В 1929 году мои родители сняли там рыбачью хижину, одиноко стоявшую на выдающемся в море утесе. Там Куприн написал серию очерков «Мыс Гурон».
Я в то время только что снялась в первой кинокартине, и со мной подписали договор на год. Успех опьянил меня, и я разыгрывала из себя кинозвезду, отягощенную славой. Конечно, жить в хибарке без удобств я категорически отказалась и поселилась в Лаванду, в скромной гостинице. Я часто посещала родителей в их хижине, по местному называемой «кабано», легко проходя шесть километров сосновым, звенящим цикадами лесом. В ту пору я еще была в том счастливом возрасте, когда жара и самые палящие лучи солнца нипочем. А иногда я брала напрокат тяжелую широкую лодку и с трудом гребла, преодолевая течение и прибой вокруг мыса Гурон. В своем очерке отец описывает меня как некую барышню Наташу. Молодое поколение русских туземцев Ла-Фавьера я игнорировала. Иногда мои родители приходили ко мне в Лаванду, и мы проводили день на пустынном пляже, барахтаясь в ласковом Средиземном море.
Сын художницы Щекатихиной — Слава Потоцкий рассказывал, что однажды Саша Черный в ярком синем костюме поехал кататься на лодке. Возвращаясь к мысу Гурон, на причале он оступился и упал в воду. Новый синий костюм оказался очень недобротным и весь полинял. Александр Иванович, сидя на лесенке своего «кабано», острил, что Саша Черный стал сначала Белым, а теперь синим. Сашу Черного всегда сопровождал фокстерьер Микки, герой рассказа «Дневник фокстерьера Микки».

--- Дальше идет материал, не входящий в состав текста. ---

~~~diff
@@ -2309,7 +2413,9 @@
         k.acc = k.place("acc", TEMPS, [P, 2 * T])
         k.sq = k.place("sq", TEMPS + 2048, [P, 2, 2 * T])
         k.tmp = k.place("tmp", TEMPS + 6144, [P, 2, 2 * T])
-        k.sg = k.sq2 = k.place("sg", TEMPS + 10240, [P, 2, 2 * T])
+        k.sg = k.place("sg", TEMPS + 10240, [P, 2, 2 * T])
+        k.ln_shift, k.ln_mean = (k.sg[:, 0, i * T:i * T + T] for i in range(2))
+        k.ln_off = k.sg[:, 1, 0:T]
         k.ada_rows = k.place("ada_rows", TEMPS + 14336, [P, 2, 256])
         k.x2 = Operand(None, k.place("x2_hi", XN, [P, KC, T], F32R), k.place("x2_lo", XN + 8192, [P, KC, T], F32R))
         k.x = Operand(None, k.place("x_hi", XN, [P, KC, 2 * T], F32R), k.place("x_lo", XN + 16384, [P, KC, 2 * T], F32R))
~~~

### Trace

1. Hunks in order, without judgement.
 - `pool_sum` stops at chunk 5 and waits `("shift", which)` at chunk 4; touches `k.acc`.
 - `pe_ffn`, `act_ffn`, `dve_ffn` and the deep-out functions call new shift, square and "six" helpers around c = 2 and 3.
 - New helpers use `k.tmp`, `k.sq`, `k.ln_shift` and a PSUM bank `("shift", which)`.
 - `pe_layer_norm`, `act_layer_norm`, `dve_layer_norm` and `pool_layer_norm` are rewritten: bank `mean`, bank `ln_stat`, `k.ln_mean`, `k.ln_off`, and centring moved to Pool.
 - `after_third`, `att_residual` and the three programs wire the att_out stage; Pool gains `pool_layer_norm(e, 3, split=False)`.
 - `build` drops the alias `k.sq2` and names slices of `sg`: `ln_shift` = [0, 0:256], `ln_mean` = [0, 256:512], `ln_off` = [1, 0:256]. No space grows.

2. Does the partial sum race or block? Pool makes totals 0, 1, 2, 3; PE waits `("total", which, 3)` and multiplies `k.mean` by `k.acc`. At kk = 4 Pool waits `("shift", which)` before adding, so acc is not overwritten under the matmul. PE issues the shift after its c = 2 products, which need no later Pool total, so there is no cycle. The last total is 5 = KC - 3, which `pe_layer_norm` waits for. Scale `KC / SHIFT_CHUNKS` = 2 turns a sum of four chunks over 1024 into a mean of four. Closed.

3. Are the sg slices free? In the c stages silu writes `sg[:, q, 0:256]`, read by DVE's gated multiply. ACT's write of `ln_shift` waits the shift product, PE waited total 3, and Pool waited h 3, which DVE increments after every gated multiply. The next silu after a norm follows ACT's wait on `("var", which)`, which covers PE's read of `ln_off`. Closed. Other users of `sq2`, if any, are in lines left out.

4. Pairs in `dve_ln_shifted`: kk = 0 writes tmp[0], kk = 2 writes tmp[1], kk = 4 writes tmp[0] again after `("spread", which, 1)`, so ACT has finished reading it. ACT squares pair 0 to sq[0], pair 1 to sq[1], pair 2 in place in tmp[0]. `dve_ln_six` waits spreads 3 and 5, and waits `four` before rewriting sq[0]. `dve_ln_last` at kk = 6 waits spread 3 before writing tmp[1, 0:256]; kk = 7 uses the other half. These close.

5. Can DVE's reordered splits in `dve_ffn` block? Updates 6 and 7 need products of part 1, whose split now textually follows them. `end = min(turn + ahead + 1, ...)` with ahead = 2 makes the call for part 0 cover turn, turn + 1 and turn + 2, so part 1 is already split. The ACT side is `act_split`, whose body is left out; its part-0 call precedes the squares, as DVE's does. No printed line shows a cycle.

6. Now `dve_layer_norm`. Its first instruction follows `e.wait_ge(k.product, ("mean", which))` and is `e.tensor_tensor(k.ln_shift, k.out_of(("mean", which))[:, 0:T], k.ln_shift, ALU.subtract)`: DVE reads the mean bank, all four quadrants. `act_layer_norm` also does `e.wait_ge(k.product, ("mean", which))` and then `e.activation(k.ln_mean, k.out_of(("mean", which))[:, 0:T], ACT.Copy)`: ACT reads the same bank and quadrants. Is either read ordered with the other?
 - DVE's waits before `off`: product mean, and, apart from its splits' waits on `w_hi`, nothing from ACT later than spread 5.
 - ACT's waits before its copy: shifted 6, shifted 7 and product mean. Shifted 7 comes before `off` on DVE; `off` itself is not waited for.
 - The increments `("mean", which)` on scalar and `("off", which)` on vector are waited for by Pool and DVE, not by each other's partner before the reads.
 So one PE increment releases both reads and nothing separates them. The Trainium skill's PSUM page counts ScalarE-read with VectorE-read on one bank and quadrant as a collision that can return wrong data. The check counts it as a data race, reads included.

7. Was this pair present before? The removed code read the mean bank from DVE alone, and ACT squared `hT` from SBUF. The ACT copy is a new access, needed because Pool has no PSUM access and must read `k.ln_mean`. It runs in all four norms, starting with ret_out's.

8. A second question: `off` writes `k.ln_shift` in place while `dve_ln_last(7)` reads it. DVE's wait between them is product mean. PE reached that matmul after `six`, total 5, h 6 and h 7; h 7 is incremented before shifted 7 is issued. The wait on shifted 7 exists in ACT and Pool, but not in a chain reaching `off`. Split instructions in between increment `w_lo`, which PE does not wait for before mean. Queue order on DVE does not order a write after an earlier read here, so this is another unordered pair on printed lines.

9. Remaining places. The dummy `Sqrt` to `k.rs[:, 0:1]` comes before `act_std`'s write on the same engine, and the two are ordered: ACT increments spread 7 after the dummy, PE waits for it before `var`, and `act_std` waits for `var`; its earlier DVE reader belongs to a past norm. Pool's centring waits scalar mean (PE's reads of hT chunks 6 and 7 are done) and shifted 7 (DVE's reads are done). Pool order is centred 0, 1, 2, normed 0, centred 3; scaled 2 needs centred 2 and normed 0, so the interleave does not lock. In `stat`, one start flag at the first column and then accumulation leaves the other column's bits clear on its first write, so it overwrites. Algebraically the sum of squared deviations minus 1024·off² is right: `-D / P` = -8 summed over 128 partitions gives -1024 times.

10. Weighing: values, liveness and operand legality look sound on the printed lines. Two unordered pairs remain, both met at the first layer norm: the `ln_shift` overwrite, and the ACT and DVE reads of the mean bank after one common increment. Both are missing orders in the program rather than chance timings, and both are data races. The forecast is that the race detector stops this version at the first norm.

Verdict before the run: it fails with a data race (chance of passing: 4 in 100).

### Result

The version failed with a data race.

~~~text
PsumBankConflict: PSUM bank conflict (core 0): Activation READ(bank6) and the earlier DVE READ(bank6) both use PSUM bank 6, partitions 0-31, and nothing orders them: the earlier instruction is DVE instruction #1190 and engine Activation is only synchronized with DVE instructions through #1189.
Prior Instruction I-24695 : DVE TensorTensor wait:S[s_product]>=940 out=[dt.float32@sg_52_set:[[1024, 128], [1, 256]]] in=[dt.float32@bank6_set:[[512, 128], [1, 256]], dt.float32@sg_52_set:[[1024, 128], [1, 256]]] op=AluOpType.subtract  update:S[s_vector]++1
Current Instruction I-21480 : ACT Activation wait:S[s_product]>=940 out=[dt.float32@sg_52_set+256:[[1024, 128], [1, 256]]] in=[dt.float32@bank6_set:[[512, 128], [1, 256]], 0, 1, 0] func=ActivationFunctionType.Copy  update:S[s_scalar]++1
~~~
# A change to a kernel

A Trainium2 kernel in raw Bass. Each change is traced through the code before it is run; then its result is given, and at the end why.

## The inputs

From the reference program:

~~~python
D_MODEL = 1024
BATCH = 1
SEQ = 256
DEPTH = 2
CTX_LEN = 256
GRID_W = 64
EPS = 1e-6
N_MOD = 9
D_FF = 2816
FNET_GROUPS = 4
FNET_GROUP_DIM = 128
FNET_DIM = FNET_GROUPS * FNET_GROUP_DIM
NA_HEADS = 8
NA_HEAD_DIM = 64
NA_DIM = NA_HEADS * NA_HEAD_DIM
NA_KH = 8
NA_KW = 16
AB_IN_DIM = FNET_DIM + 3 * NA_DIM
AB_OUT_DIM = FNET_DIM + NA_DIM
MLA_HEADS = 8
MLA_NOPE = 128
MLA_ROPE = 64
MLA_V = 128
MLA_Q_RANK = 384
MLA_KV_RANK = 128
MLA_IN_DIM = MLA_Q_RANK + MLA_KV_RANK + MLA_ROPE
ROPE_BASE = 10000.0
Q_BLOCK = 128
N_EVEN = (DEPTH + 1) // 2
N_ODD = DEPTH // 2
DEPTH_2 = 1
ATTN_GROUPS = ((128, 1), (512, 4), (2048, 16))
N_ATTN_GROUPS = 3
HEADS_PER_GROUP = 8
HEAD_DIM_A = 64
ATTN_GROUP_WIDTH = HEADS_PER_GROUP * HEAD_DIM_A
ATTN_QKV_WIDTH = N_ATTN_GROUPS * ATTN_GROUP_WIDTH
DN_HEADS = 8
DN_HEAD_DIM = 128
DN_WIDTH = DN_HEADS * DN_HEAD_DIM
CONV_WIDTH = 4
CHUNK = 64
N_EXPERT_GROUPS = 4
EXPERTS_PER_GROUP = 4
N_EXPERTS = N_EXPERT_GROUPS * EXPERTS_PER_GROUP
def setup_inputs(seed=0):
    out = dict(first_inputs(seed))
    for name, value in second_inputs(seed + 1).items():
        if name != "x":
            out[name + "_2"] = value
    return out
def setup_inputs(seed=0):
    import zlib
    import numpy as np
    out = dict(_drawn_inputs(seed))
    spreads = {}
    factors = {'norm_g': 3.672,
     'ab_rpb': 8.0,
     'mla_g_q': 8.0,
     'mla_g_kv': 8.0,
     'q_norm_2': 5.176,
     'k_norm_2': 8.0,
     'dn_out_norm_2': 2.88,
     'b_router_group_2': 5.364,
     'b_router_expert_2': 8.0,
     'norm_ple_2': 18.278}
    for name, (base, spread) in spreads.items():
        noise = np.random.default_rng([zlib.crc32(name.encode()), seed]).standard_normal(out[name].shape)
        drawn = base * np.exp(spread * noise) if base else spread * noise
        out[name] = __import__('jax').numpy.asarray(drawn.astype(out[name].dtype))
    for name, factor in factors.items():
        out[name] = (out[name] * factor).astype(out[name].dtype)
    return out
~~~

Уже километров за двести до Средиземного моря чувствуешь специфический запах — запах мирта, хвои, морского прибоя. Он настолько сильный, настолько терпкий, что раздражал отца, а для меня остался как бы запахом юности.
А такой голубизны, как на Средиземном море, я нигде не видела. Даже самые размалеванные открытки не передают всей яркости красок поистине «Лазурного» края.
От Тулона по берегу шла маленькая железная дорога — какая-то семейная, домашняя. Часто машинисты останавливались на каком-нибудь полустанке, шли выпить с друзьями стаканчик знаменитого «пастиса» или поиграть в «петанк». Эта игра — самое излюбленное занятие провансальцев. В нее играют все и всюду, днем и ночью при свете луны. Играют, разделившись на два лагеря, металлическими шарами величиною с большой апельсин, позолоченными и посеребренными. Вначале кто-нибудь швыряет на неопределенное расстояние маленький деревянный шарик под названием «свинюшка». Игра заключается в ловкости метания шаров. Выигрывают те, чьи шары окажутся ближе к «свинюшке». Все это сопровождается чисто итальянскими жестами и возгласами. А если какой-нибудь пассажир торопится, то ему машинист отвечает с белозубой улыбкой: «Э-э…»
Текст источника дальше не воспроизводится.